Stored records
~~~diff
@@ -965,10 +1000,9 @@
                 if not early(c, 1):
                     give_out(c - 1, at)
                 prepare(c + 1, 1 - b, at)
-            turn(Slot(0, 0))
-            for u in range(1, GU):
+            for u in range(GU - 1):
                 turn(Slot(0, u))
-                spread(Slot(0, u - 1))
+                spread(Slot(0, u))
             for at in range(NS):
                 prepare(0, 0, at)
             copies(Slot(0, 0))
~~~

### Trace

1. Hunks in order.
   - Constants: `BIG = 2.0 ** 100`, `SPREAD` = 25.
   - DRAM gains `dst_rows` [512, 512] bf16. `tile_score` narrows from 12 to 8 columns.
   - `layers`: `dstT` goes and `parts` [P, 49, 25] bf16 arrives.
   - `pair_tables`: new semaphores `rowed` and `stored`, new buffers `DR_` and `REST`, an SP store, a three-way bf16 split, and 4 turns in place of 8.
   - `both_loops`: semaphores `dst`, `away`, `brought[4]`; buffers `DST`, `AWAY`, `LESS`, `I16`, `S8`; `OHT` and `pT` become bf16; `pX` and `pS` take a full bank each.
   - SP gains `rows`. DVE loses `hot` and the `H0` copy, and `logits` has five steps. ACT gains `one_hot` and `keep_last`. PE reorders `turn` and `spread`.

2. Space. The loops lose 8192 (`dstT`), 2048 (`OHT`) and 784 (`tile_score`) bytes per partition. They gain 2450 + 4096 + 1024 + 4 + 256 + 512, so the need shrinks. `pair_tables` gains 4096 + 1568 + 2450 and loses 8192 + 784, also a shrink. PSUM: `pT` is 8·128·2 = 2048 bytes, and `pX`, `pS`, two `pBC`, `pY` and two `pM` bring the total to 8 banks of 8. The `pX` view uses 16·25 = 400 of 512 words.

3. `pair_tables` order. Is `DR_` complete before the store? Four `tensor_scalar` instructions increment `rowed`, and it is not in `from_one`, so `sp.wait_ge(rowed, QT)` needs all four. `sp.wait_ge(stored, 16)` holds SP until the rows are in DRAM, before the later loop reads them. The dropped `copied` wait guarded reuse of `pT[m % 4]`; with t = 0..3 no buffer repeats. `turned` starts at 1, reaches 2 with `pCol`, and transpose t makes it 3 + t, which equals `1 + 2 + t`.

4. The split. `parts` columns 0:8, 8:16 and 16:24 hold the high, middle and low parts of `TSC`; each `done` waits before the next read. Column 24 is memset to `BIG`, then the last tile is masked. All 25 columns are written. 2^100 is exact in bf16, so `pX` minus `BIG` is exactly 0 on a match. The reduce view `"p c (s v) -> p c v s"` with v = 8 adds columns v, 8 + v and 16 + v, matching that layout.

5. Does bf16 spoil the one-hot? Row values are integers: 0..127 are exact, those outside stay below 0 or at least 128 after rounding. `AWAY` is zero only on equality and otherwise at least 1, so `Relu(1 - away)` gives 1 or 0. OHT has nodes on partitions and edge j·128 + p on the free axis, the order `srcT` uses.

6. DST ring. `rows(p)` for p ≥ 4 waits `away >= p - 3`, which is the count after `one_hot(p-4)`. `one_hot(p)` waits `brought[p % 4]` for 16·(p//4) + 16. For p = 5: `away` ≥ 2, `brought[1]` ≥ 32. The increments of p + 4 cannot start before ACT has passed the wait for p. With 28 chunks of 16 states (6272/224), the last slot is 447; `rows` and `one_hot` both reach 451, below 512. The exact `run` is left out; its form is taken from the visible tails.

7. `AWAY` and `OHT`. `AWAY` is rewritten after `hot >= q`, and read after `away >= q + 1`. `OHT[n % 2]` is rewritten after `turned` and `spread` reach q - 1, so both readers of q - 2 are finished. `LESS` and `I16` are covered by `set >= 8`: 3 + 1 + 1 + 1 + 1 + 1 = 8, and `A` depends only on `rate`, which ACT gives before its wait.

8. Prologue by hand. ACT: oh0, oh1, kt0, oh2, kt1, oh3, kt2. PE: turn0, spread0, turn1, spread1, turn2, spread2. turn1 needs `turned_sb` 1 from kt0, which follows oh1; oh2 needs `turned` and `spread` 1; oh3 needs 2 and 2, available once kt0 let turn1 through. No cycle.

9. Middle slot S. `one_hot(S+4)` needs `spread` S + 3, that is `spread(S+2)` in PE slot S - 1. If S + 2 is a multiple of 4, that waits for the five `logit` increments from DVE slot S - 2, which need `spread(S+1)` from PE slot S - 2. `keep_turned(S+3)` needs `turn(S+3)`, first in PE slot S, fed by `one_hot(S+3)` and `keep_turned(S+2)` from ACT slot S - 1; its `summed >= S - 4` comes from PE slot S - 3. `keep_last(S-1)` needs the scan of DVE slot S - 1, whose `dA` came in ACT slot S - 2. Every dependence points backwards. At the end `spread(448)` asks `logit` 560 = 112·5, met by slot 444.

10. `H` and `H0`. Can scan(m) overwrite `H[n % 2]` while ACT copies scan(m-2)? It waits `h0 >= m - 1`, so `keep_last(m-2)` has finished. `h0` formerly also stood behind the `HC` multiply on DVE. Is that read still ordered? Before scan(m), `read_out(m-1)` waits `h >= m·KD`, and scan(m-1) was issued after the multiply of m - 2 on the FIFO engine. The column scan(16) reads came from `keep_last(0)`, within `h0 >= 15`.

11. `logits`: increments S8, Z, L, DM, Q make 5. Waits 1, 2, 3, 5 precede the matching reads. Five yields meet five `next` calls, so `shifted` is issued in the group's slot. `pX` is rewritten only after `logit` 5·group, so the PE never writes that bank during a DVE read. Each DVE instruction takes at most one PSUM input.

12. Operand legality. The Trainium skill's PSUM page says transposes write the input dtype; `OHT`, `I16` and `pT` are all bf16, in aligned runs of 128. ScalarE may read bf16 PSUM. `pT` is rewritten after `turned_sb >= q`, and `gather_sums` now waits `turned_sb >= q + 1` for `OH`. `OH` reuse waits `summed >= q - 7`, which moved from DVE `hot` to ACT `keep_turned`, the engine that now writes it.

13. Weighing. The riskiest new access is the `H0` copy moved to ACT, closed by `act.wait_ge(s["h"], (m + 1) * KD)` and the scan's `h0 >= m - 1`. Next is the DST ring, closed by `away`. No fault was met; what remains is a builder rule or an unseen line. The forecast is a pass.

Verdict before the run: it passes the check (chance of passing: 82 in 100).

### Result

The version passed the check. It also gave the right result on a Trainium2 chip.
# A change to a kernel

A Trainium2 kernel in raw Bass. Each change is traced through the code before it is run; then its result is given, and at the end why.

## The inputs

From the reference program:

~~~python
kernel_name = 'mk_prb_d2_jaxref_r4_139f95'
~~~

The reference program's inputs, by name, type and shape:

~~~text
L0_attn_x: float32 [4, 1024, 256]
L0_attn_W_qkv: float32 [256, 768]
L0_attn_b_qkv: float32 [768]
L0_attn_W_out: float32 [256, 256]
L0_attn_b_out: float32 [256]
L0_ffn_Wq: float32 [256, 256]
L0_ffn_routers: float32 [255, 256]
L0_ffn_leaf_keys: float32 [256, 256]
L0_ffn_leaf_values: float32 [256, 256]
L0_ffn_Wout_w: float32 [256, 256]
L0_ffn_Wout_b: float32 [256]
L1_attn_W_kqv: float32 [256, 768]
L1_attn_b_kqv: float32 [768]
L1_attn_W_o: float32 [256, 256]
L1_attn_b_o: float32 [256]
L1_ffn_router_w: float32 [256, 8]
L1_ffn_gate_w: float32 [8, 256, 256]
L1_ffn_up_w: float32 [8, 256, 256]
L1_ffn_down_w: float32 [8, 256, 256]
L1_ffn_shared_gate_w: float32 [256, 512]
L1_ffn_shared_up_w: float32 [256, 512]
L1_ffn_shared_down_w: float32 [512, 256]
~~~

▸ WORK INSTRUCTION: The answer must reproduce all of the entries exactly.

▸ TASK OUTPUT:
~~~diff
@@ -965,10 +1000,9 @@
                 if not early(c, 1):
                     give_out(c - 1, at)
                 prepare(c + 1, 1 - b, at)
-            turn(Slot(0, 0))
-            for u in range(1, GU):
+            for u in range(GU - 1):
                 turn(Slot(0, u))
-                spread(Slot(0, u - 1))
+                spread(Slot(0, u))
             for at in range(NS):
                 prepare(0, 0, at)
             copies(Slot(0, 0))
~~~

### Trace

1. Hunks in order.
   - Constants: `BIG = 2.0 ** 100`, `SPREAD` = 25.
   - DRAM gains `dst_rows` [512, 512] bf16. `tile_score` narrows from 12 to 8 columns.
   - `layers`: `dstT` goes and `parts` [P, 49, 25] bf16 arrives.
   - `pair_tables`: new semaphores `rowed` and `stored`, new buffers `DR_` and `REST`, an SP store, a three-way bf16 split, and 4 turns in place of 8.
   - `both_loops`: semaphores `dst`, `away`, `brought[4]`; buffers `DST`, `AWAY`, `LESS`, `I16`, `S8`; `OHT` and `pT` become bf16; `pX` and `pS` take a full bank each.
   - SP gains `rows`. DVE loses `hot` and the `H0` copy, and `logits` has five steps. ACT gains `one_hot` and `keep_last`. PE reorders `turn` and `spread`.

2. Space. The loops lose 8192 (`dstT`), 2048 (`OHT`) and 784 (`tile_score`) bytes per partition. They gain 2450 + 4096 + 1024 + 4 + 256 + 512, so the need shrinks. `pair_tables` gains 4096 + 1568 + 2450 and loses 8192 + 784, also a shrink. PSUM: `pT` is 8·128·2 = 2048 bytes, and `pX`, `pS`, two `pBC`, `pY` and two `pM` bring the total to 8 banks of 8. The `pX` view uses 16·25 = 400 of 512 words.

3. `pair_tables` order. Is `DR_` complete before the store? Four `tensor_scalar` instructions increment `rowed`, and it is not in `from_one`, so `sp.wait_ge(rowed, QT)` needs all four. `sp.wait_ge(stored, 16)` holds SP until the rows are in DRAM, before the later loop reads them. The dropped `copied` wait guarded reuse of `pT[m % 4]`; with t = 0..3 no buffer repeats. `turned` starts at 1, reaches 2 with `pCol`, and transpose t makes it 3 + t, which equals `1 + 2 + t`.

4. The split. `parts` columns 0:8, 8:16 and 16:24 hold the high, middle and low parts of `TSC`; each `done` waits before the next read. Column 24 is memset to `BIG`, then the last tile is masked. All 25 columns are written. 2^100 is exact in bf16, so `pX` minus `BIG` is exactly 0 on a match. The reduce view `"p c (s v) -> p c v s"` with v = 8 adds columns v, 8 + v and 16 + v, matching that layout.

5. Does bf16 spoil the one-hot? Row values are integers: 0..127 are exact, those outside stay below 0 or at least 128 after rounding. `AWAY` is zero only on equality and otherwise at least 1, so `Relu(1 - away)` gives 1 or 0. OHT has nodes on partitions and edge j·128 + p on the free axis, the order `srcT` uses.

6. DST ring. `rows(p)` for p ≥ 4 waits `away >= p - 3`, which is the count after `one_hot(p-4)`. `one_hot(p)` waits `brought[p % 4]` for 16·(p//4) + 16. For p = 5: `away` ≥ 2, `brought[1]` ≥ 32. The increments of p + 4 cannot start before ACT has passed the wait for p. With 28 chunks of 16 states (6272/224), the last slot is 447; `rows` and `one_hot` both reach 451, below 512. The exact `run` is left out; its form is taken from the visible tails.

7. `AWAY` and `OHT`. `AWAY` is rewritten after `hot >= q`, and read after `away >= q + 1`. `OHT[n % 2]` is rewritten after `turned` and `spread` reach q - 1, so both readers of q - 2 are finished. `LESS` and `I16` are covered by `set >= 8`: 3 + 1 + 1 + 1 + 1 + 1 = 8, and `A` depends only on `rate`, which ACT gives before its wait.

8. Prologue by hand. ACT: oh0, oh1, kt0, oh2, kt1, oh3, kt2. PE: turn0, spread0, turn1, spread1, turn2, spread2. turn1 needs `turned_sb` 1 from kt0, which follows oh1; oh2 needs `turned` and `spread` 1; oh3 needs 2 and 2, available once kt0 let turn1 through. No cycle.

9. Middle slot S. `one_hot(S+4)` needs `spread` S + 3, that is `spread(S+2)` in PE slot S - 1. If S + 2 is a multiple of 4, that waits for the five `logit` increments from DVE slot S - 2, which need `spread(S+1)` from PE slot S - 2. `keep_turned(S+3)` needs `turn(S+3)`, first in PE slot S, fed by `one_hot(S+3)` and `keep_turned(S+2)` from ACT slot S - 1; its `summed >= S - 4` comes from PE slot S - 3. `keep_last(S-1)` needs the scan of DVE slot S - 1, whose `dA` came in ACT slot S - 2. Every dependence points backwards. At the end `spread(448)` asks `logit` 560 = 112·5, met by slot 444.

10. `H` and `H0`. Can scan(m) overwrite `H[n % 2]` while ACT copies scan(m-2)? It waits `h0 >= m - 1`, so `keep_last(m-2)` has finished. `h0` formerly also stood behind the `HC` multiply on DVE. Is that read still ordered? Before scan(m), `read_out(m-1)` waits `h >= m·KD`, and scan(m-1) was issued after the multiply of m - 2 on the FIFO engine. The column scan(16) reads came from `keep_last(0)`, within `h0 >= 15`.

11. `logits`: increments S8, Z, L, DM, Q make 5. Waits 1, 2, 3, 5 precede the matching reads. Five yields meet five `next` calls, so `shifted` is issued in the group's slot. `pX` is rewritten only after `logit` 5·group, so the PE never writes that bank during a DVE read. Each DVE instruction takes at most one PSUM input.

12. Operand legality. The Trainium skill's PSUM page says transposes write the input dtype; `OHT`, `I16` and `pT` are all bf16, in aligned runs of 128. ScalarE may read bf16 PSUM. `pT` is rewritten after `turned_sb >= q`, and `gather_sums` now waits `turned_sb >= q + 1` for `OH`. `OH` reuse waits `summed >= q - 7`, which moved from DVE `hot` to ACT `keep_turned`, the engine that now writes it.

13. Weighing. The riskiest new access is the `H0` copy moved to ACT, closed by `act.wait_ge(s["h"], (m + 1) * KD)` and the scan's `h0 >= m - 1`. Next is the DST ring, closed by `away`. No fault was met; what remains is a builder rule or an unseen line. The forecast is a pass.

Verdict before the run: it passes the check (chance of passing: 82 in 100).

### Result

The version passed the check. It also gave the right result on a Trainium2 chip.
# A change to a kernel

A Trainium2 kernel in raw Bass. Each change is traced through the code before it is run; then its result is given, and at the end why.

## The inputs

From the reference program:

~~~python
kernel_name = 'mk_prb_d2_jaxref_r4_139f95'
~~~

The reference program's inputs, by name, type and shape:

~~~text
L0_attn_x: float32 [4, 1024, 256]
L0_attn_W_qkv: float32 [256, 768]
L0_attn_b_qkv: float32 [768]
L0_attn_W_out: float32 [256, 256]
L0_attn_b_out: float32 [256]
L0_ffn_Wq: float32 [256, 256]
L0_ffn_routers: float32 [255, 256]
L0_ffn_leaf_keys: float32 [256, 256]
L0_ffn_leaf_values: float32 [256, 256]
L0_ffn_Wout_w: float32 [256, 256]
L0_ffn_Wout_b: float32 [256]
L1_attn_W_kqv: float32 [256, 768]
L1_attn_b_kqv: float32 [768]
L1_attn_W_o: float32 [256, 256]
L1_attn_b_o: float32 [256]
L1_ffn_router_w: float32 [256, 8]
L1_ffn_gate_w: float32 [8, 256, 256]
L1_ffn_up_w: float32 [8, 256, 256]
L1_ffn_down_w: float32 [8, 256, 256]
L1_ffn_shared_gate_w: float32 [256, 512]
L1_ffn_shared_up_w: float32 [256, 512]
L1_ffn_shared_down_w: float32 [512, 256]
~~~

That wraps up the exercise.